Indonesia gold prices fall on rupiah appreciation

Indonesia’s gold prices slid to IDR 2,541,000/gram as the rupiah (IDR=X) firmed to 15,700 and XAUUSD fell near $2,085/oz; EIDO inflows and steady 10‑year yields at 6.8% highlight rotation from bullion hedges toward domestic financial assets.

Indonesia gold prices fall on rupiah appreciation

Retail gold prices in Indonesia fell sharply on 23 October 2025, signalling a recalibration in household asset preference and highlighting the interplay between currency strength, global commodity pricing, and local macro conditions. Pegadaian-listed one-gram 24K bars closed at IDR 2,541,000 per gram, a drop of nearly 15% from cyclical highs above IDR 3,000,000 recorded in May 2025. The rupiah (IDR=X) appreciated to 15,700 per USD in the same week, while global spot gold (XAUUSD) slipped to $2,085 per ounce. These developments collectively compressed the domestic gold premium and reduced hedging demand.

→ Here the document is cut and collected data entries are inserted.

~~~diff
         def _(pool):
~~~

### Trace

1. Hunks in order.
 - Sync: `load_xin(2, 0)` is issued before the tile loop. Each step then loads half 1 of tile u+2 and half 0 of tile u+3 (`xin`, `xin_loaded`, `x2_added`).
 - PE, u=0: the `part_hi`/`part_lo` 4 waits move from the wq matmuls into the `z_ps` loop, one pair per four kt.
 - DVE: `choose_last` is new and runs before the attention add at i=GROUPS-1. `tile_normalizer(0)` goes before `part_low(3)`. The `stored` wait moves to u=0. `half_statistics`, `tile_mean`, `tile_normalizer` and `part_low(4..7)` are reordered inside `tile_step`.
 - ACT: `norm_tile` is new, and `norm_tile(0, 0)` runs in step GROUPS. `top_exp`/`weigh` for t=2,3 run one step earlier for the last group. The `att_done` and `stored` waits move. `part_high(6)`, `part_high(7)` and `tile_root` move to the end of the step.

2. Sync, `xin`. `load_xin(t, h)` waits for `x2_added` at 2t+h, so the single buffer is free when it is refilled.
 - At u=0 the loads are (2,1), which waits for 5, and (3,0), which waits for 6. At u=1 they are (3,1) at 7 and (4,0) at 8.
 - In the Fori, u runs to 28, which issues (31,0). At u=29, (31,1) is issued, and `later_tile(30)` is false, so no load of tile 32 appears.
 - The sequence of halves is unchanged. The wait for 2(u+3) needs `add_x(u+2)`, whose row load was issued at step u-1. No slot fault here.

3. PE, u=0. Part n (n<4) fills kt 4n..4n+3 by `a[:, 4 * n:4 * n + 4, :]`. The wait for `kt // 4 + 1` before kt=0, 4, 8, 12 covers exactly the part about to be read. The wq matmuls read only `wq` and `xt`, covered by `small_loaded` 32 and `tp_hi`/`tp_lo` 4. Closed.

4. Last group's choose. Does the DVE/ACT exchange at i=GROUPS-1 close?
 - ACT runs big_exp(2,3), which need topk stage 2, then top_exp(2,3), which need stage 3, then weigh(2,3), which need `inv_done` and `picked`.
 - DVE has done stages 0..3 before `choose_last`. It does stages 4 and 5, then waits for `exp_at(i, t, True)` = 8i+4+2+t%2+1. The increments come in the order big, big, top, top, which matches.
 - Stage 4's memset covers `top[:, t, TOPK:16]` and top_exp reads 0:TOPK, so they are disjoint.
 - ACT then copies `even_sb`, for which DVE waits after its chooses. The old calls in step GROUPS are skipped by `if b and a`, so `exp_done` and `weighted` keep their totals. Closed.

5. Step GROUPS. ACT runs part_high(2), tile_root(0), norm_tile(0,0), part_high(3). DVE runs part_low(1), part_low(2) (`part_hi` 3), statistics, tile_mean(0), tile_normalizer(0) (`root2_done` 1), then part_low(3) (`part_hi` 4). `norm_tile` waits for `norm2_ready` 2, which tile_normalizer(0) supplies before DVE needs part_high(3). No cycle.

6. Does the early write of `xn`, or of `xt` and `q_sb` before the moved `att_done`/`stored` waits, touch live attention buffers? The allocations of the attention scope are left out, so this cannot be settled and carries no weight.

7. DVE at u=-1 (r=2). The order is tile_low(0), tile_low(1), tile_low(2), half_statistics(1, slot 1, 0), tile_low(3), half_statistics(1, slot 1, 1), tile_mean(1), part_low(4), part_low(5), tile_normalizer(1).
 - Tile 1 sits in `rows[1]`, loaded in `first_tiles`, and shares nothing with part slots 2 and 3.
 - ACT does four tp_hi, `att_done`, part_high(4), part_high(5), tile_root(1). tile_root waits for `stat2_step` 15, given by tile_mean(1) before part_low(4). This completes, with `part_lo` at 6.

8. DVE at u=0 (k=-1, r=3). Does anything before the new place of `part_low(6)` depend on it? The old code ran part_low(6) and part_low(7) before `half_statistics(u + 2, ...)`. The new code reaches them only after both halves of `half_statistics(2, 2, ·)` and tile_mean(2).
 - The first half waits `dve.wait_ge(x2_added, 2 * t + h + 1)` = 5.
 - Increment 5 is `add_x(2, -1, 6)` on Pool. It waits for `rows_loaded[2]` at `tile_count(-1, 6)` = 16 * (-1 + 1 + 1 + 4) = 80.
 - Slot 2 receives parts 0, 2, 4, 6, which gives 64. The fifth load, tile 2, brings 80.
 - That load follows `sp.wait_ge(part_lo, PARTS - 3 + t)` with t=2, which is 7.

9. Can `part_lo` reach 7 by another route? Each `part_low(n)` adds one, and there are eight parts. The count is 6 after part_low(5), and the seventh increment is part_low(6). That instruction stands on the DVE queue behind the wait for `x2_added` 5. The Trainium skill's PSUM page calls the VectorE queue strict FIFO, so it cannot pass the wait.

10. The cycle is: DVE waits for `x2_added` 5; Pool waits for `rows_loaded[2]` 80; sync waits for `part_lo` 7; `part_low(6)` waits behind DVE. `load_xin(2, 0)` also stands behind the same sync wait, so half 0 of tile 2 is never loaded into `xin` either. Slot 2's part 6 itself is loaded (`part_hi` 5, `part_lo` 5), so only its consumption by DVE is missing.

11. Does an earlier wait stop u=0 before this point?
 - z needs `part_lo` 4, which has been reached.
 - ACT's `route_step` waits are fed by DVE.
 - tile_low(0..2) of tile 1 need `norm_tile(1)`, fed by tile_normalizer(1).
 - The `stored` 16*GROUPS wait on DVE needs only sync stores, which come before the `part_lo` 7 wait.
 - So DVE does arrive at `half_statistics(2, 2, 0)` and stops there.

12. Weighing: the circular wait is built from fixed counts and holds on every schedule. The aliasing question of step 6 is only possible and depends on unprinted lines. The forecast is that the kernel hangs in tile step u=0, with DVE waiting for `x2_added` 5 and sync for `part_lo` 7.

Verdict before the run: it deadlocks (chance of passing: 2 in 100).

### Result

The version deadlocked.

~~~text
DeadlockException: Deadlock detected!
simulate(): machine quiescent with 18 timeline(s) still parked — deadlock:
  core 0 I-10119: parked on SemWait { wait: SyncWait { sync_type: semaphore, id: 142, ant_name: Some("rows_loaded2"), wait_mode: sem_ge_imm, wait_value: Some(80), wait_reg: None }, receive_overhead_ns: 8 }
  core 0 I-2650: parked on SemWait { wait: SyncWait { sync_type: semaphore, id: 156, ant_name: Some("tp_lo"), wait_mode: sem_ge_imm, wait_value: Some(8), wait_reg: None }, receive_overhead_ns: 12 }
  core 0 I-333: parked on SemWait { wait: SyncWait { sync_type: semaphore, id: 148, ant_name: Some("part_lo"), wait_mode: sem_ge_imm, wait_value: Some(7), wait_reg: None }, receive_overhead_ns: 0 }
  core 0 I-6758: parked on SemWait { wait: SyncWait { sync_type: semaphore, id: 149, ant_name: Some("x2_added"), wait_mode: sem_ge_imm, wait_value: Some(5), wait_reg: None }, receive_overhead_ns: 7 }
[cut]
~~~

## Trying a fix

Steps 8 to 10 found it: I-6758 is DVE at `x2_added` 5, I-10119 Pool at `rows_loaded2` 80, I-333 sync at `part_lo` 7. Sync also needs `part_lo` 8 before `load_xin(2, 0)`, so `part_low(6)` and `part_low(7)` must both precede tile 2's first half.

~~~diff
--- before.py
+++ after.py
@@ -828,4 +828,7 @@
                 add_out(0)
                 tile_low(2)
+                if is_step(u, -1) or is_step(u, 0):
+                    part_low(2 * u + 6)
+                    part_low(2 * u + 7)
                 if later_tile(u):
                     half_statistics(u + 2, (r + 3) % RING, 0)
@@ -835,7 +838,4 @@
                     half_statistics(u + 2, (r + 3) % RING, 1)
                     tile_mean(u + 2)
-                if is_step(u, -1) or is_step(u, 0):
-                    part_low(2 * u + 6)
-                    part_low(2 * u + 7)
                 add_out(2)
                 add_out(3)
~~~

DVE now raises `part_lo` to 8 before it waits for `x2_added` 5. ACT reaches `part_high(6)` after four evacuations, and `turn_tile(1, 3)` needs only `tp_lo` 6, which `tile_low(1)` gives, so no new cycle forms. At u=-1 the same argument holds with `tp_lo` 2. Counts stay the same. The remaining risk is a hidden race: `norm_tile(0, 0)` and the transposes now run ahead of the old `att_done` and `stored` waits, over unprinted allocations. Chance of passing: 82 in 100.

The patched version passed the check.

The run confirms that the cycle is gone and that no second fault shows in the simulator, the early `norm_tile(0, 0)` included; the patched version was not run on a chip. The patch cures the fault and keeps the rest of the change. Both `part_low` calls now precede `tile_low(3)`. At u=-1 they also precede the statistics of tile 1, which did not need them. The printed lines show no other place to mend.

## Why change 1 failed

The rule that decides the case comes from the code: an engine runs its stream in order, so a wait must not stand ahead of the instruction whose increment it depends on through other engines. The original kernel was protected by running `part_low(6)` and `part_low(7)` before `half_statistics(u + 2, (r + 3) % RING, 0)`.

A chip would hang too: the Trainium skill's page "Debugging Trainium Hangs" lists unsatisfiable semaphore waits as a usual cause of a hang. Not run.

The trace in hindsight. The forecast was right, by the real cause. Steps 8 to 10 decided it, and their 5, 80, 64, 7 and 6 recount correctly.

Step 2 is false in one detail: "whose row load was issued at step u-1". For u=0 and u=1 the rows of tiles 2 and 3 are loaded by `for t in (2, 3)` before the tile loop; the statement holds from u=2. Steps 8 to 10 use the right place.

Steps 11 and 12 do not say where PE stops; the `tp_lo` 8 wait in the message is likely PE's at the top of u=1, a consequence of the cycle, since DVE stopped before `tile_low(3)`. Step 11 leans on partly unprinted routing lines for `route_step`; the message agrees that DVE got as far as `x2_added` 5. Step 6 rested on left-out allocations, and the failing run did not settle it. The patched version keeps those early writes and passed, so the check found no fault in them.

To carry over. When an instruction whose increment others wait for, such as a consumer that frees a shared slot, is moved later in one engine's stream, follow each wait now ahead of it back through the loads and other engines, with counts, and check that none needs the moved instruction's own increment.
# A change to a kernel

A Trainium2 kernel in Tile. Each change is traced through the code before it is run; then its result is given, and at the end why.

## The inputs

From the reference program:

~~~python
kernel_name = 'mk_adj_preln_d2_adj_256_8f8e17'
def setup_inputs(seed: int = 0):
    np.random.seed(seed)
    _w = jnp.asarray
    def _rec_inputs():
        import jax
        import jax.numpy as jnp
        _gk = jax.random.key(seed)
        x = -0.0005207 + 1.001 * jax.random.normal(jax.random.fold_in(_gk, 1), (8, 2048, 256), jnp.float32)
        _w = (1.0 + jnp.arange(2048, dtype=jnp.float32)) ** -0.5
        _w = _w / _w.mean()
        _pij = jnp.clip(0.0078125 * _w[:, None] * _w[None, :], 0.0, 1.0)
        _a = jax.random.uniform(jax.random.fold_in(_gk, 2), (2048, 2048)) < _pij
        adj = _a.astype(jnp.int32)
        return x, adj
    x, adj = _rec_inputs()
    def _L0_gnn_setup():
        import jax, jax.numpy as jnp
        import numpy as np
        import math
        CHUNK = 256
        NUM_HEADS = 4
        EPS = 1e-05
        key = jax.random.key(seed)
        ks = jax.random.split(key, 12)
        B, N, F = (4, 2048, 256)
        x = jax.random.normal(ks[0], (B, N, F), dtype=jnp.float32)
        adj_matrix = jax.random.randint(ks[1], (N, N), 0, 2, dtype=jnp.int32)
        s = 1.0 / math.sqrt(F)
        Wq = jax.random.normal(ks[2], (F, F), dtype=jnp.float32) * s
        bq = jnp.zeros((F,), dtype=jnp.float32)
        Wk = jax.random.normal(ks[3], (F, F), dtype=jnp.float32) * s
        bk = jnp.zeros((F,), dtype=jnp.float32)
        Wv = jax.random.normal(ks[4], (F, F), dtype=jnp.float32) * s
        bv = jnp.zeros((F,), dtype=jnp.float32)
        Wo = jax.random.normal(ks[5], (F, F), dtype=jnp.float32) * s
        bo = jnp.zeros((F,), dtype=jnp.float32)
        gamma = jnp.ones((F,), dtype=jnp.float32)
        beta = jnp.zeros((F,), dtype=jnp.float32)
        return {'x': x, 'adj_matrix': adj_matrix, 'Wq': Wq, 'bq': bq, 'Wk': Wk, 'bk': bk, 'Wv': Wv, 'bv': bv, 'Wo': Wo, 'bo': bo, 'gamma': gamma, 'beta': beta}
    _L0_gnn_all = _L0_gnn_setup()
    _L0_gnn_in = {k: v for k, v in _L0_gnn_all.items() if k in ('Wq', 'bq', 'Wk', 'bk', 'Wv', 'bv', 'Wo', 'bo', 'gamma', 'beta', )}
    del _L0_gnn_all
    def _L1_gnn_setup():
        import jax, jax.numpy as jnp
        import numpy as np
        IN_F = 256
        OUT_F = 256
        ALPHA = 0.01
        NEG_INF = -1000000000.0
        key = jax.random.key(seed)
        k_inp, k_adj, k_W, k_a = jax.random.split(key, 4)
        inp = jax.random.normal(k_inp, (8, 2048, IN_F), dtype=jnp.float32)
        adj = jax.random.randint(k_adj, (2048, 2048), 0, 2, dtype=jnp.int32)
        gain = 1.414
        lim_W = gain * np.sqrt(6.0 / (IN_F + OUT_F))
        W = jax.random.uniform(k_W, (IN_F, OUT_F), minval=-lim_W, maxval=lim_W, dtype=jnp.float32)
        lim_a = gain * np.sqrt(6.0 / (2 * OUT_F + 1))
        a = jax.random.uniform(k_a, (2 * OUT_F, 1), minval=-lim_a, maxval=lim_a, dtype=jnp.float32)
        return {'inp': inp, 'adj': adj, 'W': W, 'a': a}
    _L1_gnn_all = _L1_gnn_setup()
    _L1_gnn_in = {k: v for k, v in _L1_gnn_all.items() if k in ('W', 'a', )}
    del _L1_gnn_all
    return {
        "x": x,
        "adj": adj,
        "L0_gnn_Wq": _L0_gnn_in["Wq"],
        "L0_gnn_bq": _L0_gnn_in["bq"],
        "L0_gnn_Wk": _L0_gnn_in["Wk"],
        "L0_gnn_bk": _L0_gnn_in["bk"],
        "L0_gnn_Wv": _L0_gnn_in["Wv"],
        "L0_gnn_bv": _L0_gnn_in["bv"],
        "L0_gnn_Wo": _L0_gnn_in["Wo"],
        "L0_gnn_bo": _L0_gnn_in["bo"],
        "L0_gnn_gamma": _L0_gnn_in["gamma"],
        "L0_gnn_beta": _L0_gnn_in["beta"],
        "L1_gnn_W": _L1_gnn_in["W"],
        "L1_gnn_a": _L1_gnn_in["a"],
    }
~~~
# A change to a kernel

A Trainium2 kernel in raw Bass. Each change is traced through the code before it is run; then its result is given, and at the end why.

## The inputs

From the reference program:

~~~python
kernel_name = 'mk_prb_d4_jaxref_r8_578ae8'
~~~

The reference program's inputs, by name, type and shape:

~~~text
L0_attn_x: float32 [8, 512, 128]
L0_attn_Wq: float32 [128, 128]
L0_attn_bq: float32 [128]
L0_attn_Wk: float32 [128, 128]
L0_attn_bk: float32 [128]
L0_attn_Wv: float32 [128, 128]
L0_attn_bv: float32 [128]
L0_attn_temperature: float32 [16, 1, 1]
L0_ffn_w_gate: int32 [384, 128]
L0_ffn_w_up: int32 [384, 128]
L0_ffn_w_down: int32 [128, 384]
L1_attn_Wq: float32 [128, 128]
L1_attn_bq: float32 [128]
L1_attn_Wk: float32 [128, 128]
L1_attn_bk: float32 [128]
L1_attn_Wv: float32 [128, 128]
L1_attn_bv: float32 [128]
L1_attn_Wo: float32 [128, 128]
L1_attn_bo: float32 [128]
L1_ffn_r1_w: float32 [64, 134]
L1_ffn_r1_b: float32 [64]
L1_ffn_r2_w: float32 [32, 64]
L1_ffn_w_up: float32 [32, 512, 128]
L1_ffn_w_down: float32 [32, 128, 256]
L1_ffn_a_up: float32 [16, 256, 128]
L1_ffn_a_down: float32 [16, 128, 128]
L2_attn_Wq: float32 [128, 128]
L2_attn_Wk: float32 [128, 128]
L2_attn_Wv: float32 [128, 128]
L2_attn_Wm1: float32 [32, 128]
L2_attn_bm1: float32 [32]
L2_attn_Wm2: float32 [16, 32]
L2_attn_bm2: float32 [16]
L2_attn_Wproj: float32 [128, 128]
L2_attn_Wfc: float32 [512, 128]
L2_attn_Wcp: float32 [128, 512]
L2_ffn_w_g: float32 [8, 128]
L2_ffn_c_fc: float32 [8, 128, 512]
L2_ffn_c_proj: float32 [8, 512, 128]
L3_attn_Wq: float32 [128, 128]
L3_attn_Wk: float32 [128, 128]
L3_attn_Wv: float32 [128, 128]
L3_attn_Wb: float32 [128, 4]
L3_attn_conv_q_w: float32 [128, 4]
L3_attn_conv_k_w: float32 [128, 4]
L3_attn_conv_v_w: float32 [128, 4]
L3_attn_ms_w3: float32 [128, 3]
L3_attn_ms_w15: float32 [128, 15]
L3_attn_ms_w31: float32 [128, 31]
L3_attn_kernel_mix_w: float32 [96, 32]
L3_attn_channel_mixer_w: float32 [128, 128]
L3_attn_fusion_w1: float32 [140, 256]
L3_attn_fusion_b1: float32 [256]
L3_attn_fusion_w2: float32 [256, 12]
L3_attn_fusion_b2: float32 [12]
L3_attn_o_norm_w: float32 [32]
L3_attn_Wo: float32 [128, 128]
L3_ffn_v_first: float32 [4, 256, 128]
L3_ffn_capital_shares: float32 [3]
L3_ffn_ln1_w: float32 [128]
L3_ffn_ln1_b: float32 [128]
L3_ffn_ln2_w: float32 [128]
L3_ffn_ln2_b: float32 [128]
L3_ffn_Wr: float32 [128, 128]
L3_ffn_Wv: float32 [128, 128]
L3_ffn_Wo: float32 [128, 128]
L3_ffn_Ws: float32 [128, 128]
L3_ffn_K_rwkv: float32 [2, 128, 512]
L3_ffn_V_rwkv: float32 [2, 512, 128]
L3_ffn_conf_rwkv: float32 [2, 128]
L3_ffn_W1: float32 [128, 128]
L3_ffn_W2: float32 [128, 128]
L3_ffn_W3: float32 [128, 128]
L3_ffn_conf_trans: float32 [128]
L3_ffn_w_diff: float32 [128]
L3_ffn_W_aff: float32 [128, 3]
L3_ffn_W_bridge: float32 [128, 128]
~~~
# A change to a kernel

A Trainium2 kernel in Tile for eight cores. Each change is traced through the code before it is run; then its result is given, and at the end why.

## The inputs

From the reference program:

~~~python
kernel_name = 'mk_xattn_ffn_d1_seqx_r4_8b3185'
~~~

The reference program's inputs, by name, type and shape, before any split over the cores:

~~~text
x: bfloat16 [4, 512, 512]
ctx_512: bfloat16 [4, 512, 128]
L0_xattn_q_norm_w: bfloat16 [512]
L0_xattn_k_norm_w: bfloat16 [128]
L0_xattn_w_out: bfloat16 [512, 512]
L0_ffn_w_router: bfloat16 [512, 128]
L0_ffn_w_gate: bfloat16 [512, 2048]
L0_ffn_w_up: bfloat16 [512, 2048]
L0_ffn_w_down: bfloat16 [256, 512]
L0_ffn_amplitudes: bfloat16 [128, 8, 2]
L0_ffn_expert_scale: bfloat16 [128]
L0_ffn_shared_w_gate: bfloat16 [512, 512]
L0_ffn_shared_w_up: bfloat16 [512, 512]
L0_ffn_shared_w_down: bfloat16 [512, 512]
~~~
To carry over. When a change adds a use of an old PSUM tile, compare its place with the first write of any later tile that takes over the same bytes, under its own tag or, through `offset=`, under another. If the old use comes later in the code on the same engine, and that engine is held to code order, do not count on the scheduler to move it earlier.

The primary catalyst for this gold price correction is the strengthening of the rupiah. As the IDR gained 1.5% against the US dollar over October, imported gold became less expensive, with the pass-through effect typically one-to-one in the absence of global price shocks. This currency appreciation was reinforced by continued capital inflows, with net portfolio investments in Indonesian equities and government bonds supporting the currency and reducing the incentive for households to hold gold as a defensive asset. Bank Indonesia maintained the policy rate at 6.25%, anchoring expectations and helping keep headline inflation at 2.6% year on year in September 2025. These macro anchors constrained upward pressure on local gold prices and encouraged asset rotation toward deposits and equities.

Retail gold in Indonesia traditionally serves as an inflation and currency hedge, especially when volatility in the rupiah or CPI expectations rise. However, the recent drop in gram prices has shifted household allocation away from bullion. Industry data for Q3 2025 show a 4% contraction in retail gold sales volumes, while flows into time deposits, unit-linked insurance, and listed equities expanded. For the financial sector, this adjustment supports domestic liquidity and lowers the risk of sudden bullion import surges that could widen the current account deficit. Indonesia posted a preliminary current account surplus of 1.1% of GDP in Q3 2025, helped by reduced gold import demand and strong non-oil-and-gas export receipts.

From a market structure perspective, the decline in local gold prices coincided with relatively stable Indonesian sovereign yields—10-year government bonds traded at 6.8% in October 2025. This stability, in combination with rupiah appreciation and subdued inflation, has compressed risk premia and sustained investor appetite for rupiah-denominated assets. For global investors, these signals were visible in the iShares MSCI Indonesia ETF (EIDO), which attracted net inflows during the month, and in the relative underperformance of the VanEck Gold Miners ETF (GDX), reflecting a rotation from defensive commodity hedges to productive domestic assets. These trends align Indonesia with other emerging markets experiencing similar shifts in the wake of currency stabilization and real yield resilience.

Looking ahead, risks remain quantifiable and time-bound. A reversal in the rupiah—if it depreciates past 16,200 per USD—or a sharp rally in global gold prices above $2,200 per ounce would likely reignite retail hedging demand and push gram prices back above IDR 2,750,000. Historical sensitivity analysis suggests a 1% IDR depreciation can result in a 0.8% increase in local gold prices within a week. On the upside, if the rupiah remains firm, CPI stays below 3%, and the current account maintains a surplus, gold demand is likely to stagnate or contract, freeing up domestic savings for capital market expansion and supporting local asset valuations.

For market participants, indicators to monitor through Q1 2026 include the 24K gram price (targeting below IDR 2,600,000), USD/IDR exchange (maintaining above 15,800), 10-year bond yields (anchored below 7%), and current account balances (surplus >1% of GDP). These markers will confirm whether Indonesia’s household asset allocation continues its pivot from gold to financial instruments.